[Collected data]
★ ★ ★ ★

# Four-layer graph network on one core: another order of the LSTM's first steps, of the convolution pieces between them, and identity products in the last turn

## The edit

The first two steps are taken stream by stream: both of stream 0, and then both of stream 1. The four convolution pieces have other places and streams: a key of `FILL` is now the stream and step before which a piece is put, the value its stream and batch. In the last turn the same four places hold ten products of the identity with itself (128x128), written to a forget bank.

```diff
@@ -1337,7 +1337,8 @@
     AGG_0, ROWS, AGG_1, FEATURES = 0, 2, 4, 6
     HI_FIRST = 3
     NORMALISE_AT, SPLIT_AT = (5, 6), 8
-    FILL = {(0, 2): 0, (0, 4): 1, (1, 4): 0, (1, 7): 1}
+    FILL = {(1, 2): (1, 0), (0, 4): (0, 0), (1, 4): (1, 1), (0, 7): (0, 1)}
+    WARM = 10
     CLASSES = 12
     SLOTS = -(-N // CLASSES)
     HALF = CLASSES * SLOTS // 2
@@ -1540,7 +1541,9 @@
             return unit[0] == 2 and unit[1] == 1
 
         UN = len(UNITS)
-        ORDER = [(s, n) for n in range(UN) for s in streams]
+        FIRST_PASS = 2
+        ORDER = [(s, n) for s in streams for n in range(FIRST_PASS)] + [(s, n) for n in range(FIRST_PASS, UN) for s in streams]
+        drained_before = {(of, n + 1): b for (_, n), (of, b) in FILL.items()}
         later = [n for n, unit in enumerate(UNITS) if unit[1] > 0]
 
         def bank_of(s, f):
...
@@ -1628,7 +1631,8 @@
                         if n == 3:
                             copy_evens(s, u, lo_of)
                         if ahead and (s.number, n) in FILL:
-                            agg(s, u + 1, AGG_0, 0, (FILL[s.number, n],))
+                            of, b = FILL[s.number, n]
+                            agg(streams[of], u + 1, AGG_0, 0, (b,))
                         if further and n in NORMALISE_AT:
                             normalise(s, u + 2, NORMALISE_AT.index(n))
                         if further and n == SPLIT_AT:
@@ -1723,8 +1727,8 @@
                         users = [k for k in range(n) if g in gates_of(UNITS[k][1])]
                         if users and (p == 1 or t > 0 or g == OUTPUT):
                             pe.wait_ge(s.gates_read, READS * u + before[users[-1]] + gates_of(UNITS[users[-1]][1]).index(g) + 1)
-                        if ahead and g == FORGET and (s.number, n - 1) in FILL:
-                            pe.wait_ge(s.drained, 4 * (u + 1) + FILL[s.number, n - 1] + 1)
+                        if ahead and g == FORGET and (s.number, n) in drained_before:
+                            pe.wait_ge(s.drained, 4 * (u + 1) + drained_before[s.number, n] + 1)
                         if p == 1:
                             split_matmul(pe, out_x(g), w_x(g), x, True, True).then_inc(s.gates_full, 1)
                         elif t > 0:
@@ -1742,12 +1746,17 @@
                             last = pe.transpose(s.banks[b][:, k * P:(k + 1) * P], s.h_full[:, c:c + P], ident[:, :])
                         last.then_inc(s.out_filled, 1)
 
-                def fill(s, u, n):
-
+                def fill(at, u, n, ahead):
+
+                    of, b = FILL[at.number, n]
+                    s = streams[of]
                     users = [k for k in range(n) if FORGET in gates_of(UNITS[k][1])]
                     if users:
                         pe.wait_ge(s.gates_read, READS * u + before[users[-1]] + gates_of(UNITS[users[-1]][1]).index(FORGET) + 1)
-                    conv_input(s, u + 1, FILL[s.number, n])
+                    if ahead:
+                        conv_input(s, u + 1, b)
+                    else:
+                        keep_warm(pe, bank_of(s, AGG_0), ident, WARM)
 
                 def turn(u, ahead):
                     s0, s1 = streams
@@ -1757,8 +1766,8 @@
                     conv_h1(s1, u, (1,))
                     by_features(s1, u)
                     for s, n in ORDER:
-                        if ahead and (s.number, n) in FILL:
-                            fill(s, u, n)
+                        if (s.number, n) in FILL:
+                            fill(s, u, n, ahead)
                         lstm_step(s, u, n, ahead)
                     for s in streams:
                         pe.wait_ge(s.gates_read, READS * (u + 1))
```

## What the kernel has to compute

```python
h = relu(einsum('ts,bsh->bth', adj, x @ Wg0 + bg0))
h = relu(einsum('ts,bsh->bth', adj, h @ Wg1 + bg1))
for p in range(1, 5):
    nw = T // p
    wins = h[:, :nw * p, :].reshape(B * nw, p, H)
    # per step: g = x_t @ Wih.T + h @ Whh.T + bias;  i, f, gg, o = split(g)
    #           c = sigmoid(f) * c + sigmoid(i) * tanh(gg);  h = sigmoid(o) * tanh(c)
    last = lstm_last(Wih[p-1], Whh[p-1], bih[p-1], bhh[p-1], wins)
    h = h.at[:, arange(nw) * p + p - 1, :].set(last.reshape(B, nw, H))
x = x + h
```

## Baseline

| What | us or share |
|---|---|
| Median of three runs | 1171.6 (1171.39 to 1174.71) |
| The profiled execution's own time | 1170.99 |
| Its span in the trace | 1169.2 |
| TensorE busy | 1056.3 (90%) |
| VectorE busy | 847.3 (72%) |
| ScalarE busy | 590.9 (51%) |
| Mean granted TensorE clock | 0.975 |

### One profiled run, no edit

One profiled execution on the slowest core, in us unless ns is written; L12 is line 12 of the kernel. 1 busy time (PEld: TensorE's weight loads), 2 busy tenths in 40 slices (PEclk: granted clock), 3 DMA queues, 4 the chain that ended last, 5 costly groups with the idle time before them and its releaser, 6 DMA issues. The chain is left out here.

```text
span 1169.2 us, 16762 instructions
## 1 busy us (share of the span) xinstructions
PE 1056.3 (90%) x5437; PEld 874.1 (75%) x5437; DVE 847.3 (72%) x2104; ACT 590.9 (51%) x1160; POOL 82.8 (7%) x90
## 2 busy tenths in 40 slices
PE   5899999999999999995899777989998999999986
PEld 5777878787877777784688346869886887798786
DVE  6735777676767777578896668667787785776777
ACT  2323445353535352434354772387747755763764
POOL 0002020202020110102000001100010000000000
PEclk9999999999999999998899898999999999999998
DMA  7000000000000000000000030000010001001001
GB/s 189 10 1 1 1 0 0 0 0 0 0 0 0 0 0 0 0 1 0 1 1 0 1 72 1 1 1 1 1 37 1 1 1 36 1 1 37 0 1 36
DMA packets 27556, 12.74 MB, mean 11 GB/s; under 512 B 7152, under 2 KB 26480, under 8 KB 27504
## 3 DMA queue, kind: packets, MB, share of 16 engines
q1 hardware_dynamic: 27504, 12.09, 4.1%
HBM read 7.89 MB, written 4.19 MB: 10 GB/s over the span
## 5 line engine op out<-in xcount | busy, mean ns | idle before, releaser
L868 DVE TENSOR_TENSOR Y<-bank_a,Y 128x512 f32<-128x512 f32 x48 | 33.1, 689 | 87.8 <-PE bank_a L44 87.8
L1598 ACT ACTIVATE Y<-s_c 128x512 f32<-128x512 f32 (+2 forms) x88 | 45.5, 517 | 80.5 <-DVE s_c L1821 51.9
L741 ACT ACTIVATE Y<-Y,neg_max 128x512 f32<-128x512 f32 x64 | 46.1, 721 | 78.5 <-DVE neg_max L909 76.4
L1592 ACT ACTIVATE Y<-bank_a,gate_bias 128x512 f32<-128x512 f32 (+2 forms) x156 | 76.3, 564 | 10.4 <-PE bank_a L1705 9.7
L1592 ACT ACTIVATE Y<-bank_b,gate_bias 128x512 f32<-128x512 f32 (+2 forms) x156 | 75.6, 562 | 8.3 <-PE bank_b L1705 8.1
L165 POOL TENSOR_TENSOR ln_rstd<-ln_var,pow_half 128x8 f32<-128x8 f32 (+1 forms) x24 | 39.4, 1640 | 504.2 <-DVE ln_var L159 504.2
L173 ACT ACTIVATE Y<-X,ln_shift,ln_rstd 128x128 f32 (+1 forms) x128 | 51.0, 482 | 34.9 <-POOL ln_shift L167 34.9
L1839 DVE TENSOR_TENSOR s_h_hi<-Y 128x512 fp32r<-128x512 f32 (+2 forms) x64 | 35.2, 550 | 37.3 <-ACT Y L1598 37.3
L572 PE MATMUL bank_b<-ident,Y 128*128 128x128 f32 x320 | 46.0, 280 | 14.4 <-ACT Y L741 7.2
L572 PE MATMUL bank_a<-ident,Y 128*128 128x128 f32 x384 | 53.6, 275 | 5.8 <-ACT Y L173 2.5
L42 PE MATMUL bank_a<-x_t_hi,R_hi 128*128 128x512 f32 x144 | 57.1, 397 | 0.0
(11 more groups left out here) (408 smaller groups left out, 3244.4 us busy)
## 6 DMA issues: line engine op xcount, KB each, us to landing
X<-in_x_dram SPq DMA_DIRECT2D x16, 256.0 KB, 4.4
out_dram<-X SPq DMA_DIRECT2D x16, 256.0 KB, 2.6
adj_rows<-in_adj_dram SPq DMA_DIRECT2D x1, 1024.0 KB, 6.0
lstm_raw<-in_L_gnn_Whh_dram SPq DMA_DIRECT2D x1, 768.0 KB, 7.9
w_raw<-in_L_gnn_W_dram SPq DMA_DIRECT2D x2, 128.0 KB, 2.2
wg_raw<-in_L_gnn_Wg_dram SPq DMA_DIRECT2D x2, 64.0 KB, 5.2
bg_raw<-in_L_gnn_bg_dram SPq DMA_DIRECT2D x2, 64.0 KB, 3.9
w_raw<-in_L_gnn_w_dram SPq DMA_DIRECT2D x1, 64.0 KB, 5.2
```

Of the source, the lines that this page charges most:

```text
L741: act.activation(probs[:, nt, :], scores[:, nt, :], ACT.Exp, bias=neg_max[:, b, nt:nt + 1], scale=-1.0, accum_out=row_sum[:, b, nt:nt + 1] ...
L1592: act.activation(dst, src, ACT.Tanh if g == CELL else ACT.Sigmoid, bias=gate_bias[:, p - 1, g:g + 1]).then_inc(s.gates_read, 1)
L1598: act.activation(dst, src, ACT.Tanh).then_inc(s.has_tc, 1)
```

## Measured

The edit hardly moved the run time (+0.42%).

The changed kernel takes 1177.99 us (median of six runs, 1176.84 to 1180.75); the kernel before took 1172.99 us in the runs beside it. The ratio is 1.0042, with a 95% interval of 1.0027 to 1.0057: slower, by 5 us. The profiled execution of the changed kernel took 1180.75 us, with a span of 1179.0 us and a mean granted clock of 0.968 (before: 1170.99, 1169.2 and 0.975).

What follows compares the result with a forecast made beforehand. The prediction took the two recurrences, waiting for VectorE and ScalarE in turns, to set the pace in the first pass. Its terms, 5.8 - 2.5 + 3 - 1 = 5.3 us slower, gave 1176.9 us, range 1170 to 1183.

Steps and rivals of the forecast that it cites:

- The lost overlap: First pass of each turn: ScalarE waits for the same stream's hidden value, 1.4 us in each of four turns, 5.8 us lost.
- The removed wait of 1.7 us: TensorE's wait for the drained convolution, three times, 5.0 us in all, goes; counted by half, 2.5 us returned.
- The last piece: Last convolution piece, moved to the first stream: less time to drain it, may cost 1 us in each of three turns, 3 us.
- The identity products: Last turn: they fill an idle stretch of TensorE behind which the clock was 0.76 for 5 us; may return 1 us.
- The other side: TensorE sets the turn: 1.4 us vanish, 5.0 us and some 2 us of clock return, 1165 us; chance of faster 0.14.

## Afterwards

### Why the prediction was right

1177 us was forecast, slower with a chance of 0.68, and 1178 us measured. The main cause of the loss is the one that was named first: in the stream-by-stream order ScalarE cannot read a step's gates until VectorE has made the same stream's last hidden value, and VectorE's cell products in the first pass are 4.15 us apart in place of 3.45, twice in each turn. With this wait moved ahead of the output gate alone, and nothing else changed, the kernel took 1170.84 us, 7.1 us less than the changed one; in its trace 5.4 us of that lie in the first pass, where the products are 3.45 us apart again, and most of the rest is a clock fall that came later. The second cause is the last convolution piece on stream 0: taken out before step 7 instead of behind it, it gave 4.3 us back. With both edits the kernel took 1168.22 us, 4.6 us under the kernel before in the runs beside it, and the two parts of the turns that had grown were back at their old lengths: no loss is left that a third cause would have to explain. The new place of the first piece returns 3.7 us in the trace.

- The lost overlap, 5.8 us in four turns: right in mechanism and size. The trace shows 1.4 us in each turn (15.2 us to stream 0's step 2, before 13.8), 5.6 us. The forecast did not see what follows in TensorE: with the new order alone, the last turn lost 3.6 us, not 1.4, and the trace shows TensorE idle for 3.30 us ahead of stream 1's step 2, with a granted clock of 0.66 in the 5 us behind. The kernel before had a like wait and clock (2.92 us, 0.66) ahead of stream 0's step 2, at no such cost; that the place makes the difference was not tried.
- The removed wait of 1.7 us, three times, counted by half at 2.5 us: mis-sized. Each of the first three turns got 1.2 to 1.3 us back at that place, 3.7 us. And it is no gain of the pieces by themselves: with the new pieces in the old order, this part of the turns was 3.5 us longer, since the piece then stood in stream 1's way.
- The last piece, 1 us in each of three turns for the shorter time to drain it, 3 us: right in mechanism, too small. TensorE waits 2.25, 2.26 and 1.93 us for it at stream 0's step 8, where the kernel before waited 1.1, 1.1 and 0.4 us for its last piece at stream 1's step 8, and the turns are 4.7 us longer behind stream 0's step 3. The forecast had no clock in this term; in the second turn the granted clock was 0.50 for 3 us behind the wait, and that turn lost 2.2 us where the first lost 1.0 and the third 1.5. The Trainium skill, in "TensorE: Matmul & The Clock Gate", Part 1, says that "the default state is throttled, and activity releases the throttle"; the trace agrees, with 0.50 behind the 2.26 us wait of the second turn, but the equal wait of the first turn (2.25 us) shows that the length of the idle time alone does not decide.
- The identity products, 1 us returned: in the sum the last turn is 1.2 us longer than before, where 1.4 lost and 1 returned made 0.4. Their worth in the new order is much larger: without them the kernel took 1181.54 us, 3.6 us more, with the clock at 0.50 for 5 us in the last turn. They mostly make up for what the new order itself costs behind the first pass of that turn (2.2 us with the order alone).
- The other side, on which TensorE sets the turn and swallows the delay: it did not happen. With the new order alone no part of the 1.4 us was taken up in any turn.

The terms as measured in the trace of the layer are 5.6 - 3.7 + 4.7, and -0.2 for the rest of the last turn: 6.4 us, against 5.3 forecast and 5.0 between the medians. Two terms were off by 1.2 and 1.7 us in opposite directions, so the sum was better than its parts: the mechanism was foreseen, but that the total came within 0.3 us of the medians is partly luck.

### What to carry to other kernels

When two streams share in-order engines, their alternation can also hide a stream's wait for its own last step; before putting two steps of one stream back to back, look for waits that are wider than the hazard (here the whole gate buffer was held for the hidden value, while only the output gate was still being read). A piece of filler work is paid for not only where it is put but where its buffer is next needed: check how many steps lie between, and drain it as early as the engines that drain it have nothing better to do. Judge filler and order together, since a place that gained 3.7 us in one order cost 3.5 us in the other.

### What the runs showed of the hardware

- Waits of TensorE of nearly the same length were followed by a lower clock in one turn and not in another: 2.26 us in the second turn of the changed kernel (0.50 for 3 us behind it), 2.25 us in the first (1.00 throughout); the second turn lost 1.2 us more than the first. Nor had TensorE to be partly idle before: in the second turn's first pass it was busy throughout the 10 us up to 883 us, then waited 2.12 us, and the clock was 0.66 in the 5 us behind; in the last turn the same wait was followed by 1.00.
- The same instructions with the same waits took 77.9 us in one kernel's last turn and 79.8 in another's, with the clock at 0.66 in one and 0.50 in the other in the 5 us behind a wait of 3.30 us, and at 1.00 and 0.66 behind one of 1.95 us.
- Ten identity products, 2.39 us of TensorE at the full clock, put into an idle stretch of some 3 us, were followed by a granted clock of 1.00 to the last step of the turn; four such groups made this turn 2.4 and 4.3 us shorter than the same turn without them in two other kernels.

★ ★ ★ ★

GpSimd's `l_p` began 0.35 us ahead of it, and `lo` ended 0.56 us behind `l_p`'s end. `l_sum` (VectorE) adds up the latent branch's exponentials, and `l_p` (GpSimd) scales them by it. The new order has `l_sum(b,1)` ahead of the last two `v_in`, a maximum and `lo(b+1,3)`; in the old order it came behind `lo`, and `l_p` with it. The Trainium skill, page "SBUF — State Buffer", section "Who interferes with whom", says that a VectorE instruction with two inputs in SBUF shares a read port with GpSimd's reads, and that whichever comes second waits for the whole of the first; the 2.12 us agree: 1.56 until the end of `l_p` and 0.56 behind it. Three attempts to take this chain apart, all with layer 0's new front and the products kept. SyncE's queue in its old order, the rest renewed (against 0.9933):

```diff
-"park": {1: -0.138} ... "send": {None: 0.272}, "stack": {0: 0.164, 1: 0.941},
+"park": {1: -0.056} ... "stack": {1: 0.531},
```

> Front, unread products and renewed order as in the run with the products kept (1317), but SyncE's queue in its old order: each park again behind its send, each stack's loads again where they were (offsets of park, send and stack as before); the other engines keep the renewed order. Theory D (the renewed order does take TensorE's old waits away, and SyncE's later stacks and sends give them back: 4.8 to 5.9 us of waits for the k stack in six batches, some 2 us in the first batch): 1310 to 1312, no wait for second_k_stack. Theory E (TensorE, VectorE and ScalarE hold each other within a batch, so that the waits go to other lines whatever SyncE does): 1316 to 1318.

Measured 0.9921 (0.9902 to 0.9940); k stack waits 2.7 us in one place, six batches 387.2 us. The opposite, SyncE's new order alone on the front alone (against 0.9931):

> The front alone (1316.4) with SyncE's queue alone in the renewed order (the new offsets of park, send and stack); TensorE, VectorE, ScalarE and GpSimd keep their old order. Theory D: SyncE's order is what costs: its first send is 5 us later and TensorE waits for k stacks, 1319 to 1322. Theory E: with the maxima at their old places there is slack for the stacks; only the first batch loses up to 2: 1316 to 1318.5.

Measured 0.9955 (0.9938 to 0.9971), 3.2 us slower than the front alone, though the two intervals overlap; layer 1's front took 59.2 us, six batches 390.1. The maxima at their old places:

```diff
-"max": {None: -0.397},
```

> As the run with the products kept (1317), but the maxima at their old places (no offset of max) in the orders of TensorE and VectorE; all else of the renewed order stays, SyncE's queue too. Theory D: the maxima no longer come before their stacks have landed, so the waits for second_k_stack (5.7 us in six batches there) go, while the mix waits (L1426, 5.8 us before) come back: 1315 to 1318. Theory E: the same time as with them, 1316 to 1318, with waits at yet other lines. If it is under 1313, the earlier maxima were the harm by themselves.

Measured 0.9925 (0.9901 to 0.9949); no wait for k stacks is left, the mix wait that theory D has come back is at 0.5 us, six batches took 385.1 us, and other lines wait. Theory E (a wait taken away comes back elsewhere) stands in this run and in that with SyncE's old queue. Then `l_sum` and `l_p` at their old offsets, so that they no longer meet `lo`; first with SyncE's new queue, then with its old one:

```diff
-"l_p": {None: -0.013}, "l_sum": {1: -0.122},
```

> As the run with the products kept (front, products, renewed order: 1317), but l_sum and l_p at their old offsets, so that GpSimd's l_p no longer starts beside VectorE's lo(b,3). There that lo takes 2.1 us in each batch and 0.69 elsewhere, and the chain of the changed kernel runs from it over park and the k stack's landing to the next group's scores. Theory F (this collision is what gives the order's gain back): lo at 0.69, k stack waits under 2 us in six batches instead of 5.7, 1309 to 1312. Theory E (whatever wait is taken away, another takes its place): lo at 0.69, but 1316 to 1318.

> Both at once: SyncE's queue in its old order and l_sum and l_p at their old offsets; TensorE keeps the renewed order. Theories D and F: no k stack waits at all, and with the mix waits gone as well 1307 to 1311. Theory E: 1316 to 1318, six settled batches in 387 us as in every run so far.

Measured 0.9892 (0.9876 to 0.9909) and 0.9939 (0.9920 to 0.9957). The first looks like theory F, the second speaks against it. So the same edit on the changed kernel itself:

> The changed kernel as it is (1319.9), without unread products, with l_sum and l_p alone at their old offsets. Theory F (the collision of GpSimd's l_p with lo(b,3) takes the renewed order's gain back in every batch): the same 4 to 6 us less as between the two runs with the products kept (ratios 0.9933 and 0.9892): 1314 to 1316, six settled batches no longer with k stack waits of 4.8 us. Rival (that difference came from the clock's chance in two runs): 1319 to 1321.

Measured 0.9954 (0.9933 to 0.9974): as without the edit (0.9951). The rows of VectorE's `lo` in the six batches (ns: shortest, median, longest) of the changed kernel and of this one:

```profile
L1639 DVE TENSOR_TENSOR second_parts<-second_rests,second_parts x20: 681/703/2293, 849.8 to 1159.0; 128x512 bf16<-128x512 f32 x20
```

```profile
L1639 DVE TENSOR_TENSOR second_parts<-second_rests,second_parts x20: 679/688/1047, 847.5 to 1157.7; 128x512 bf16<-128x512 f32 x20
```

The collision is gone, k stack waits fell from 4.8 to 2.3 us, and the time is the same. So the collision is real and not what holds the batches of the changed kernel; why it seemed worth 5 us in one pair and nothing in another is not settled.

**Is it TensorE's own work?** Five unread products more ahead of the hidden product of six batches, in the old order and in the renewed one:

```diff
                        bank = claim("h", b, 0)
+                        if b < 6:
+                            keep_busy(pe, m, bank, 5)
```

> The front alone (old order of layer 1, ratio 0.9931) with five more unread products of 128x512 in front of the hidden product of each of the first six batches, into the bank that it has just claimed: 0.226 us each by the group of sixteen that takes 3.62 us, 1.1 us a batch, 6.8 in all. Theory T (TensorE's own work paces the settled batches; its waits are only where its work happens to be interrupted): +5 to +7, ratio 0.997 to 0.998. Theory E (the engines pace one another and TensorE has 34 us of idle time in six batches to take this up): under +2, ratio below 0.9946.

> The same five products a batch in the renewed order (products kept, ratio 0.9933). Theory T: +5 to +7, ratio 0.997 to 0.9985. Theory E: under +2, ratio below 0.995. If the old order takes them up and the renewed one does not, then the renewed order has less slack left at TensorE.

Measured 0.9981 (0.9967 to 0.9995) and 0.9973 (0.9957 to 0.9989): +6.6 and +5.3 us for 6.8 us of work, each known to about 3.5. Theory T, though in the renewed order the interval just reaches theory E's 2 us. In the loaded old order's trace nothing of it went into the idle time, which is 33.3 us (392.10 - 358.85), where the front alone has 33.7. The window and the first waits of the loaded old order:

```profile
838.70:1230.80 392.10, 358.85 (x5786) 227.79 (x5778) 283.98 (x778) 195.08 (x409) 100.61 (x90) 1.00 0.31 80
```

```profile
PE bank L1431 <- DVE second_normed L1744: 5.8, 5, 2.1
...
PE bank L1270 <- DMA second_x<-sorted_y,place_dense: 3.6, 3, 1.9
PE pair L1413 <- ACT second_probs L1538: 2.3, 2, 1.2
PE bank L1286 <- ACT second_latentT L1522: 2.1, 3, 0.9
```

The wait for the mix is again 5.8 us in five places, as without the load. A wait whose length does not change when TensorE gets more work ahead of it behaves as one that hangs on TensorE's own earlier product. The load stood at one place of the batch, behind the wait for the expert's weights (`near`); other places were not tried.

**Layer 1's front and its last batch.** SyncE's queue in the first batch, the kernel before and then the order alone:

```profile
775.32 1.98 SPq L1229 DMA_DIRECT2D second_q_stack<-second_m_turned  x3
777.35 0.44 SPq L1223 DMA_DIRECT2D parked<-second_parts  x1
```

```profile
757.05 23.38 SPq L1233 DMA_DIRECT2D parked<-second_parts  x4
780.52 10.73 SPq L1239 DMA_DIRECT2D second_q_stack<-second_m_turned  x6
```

★ ★ ★ ★

# [Work to be completed]
Check the entries above for the word "further" and copy every line where it turns up.

# [Exercise result]
                         if further and n in NORMALISE_AT:
                         if further and n == SPLIT_AT:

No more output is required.